Preferred Practice Pattern

Key Features


  • American Medical Association (AMA) has developed standard nomenclature for athletic injuries to ligamentous structures1

    • 1st degree sprain: minor tear of ligament fibers

    • 2nd degree sprain: partial tear of ligament structure

    • 3rd degree sprain: complete tear of ligament

Essentials of Diagnosis

  • Clinical diagnosis of a partial tear1

    • Asymmetric Lachman test

    • Negative pivot-shift test

    • KT-1000 arthrometer test ≤ 3mm

    • Confirming arthroscopic observation

  • Medial and lateral menisci and medial collateral ligament (MCL) are commonly injured with the ACL2

  • History

    • Contact injuries: typically due to application of varus or valgus force to the knee imposing a shear force on the joint

    • Risk for injury increased by2

      • Sudden deceleration

      • Abrupt change in direction

      • Hyperextension of the knee

    • Non-contact injuries (70% of ACL injuries4) typically due to3

      • Deceleration and change in direction (cutting maneuvers)

      • Landing from a jump in full knee extension

      • Pivoting with planted foot and extended knee

      • Hyperextension/flexion of the knee

General Considerations

  • It is estimated that more than 250,000 ACL injuries occur in the United States each year2

  • 75,000–100,000 ACL reconstructions performed annually5


  • ACL injuries reported to be 2–9 times more likely in females than in males4,6

Clinical Findings

Signs and Symptoms

  • Feelings of instability in the knee7

  • Severe pain at the time of injury 7

  • Audible pop at the time of injury7

  • Immediate swelling at the time of injury (effusion)

Functional Implications

  • Instability of the knee during weight-bearing tasks

  • Ambulation distance

  • Squatting

  • Activities requiring single-leg stance (donning lower extremity clothing)

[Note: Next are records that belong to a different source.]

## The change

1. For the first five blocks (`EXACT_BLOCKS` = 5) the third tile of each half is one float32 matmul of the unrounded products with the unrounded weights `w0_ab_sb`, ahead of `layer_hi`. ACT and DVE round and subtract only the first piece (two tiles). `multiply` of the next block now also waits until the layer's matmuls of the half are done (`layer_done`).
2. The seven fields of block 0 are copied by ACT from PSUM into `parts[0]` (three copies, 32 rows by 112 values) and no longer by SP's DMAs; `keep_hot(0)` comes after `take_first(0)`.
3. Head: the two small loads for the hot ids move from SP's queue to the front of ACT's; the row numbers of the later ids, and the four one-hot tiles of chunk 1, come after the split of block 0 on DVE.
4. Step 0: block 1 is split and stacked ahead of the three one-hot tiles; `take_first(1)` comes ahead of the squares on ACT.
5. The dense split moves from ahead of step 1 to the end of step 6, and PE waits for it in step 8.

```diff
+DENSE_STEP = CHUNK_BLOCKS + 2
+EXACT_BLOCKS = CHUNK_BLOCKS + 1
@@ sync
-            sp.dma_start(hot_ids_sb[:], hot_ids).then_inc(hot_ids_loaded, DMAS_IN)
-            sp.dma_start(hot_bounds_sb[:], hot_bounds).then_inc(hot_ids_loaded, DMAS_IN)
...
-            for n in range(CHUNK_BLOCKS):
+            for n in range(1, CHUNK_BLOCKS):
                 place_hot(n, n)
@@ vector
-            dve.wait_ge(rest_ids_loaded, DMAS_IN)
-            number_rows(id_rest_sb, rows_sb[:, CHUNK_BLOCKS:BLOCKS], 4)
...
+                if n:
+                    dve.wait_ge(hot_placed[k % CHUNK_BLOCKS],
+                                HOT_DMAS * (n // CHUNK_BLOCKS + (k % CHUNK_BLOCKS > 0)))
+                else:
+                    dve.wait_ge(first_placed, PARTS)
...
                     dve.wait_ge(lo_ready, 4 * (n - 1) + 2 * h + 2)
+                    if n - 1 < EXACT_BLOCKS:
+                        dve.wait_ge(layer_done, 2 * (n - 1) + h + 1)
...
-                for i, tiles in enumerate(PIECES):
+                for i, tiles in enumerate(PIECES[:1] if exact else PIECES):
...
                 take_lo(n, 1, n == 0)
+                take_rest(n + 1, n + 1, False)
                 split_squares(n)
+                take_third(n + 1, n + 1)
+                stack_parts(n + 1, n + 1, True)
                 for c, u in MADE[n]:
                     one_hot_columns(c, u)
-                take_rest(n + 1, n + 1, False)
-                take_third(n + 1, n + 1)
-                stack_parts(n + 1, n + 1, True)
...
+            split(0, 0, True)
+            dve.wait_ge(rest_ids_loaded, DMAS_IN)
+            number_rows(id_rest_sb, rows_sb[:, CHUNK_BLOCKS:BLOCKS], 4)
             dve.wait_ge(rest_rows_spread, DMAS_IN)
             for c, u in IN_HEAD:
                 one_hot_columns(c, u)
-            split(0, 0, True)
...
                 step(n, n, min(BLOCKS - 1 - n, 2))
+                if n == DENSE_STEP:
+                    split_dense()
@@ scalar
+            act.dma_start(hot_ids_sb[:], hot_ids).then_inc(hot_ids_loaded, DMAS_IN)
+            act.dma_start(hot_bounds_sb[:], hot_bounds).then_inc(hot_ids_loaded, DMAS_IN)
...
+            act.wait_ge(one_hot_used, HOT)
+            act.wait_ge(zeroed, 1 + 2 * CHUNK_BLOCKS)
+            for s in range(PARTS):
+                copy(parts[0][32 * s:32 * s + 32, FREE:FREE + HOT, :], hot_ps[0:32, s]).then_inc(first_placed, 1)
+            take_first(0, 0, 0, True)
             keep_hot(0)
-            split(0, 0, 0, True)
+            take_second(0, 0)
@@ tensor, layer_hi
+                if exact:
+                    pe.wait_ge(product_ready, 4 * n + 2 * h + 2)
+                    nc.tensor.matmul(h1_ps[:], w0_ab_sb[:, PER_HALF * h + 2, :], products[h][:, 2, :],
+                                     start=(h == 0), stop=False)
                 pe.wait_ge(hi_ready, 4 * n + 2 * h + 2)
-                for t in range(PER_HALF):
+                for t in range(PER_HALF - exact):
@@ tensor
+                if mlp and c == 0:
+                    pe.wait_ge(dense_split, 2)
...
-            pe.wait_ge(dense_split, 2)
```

  • Mobility on uneven terrain

Possible Contributing Causes

  • Female sex

    • Tendency of females to land from a jump and change direction in a more erect posture, characterized with increased knee and hip extension3,8

    • Tendency of females to land with increased knee valgus3,8

    • Pelvic structure and lower-extremity alignment that result in a varied Q-angle9

    • More narrow intercondylar notch3,9

    • Smaller ACLs3,9

    • Increased estrogen levels and related increase in laxity.3 (This is controversial in research literature.)

  • Increased duration ...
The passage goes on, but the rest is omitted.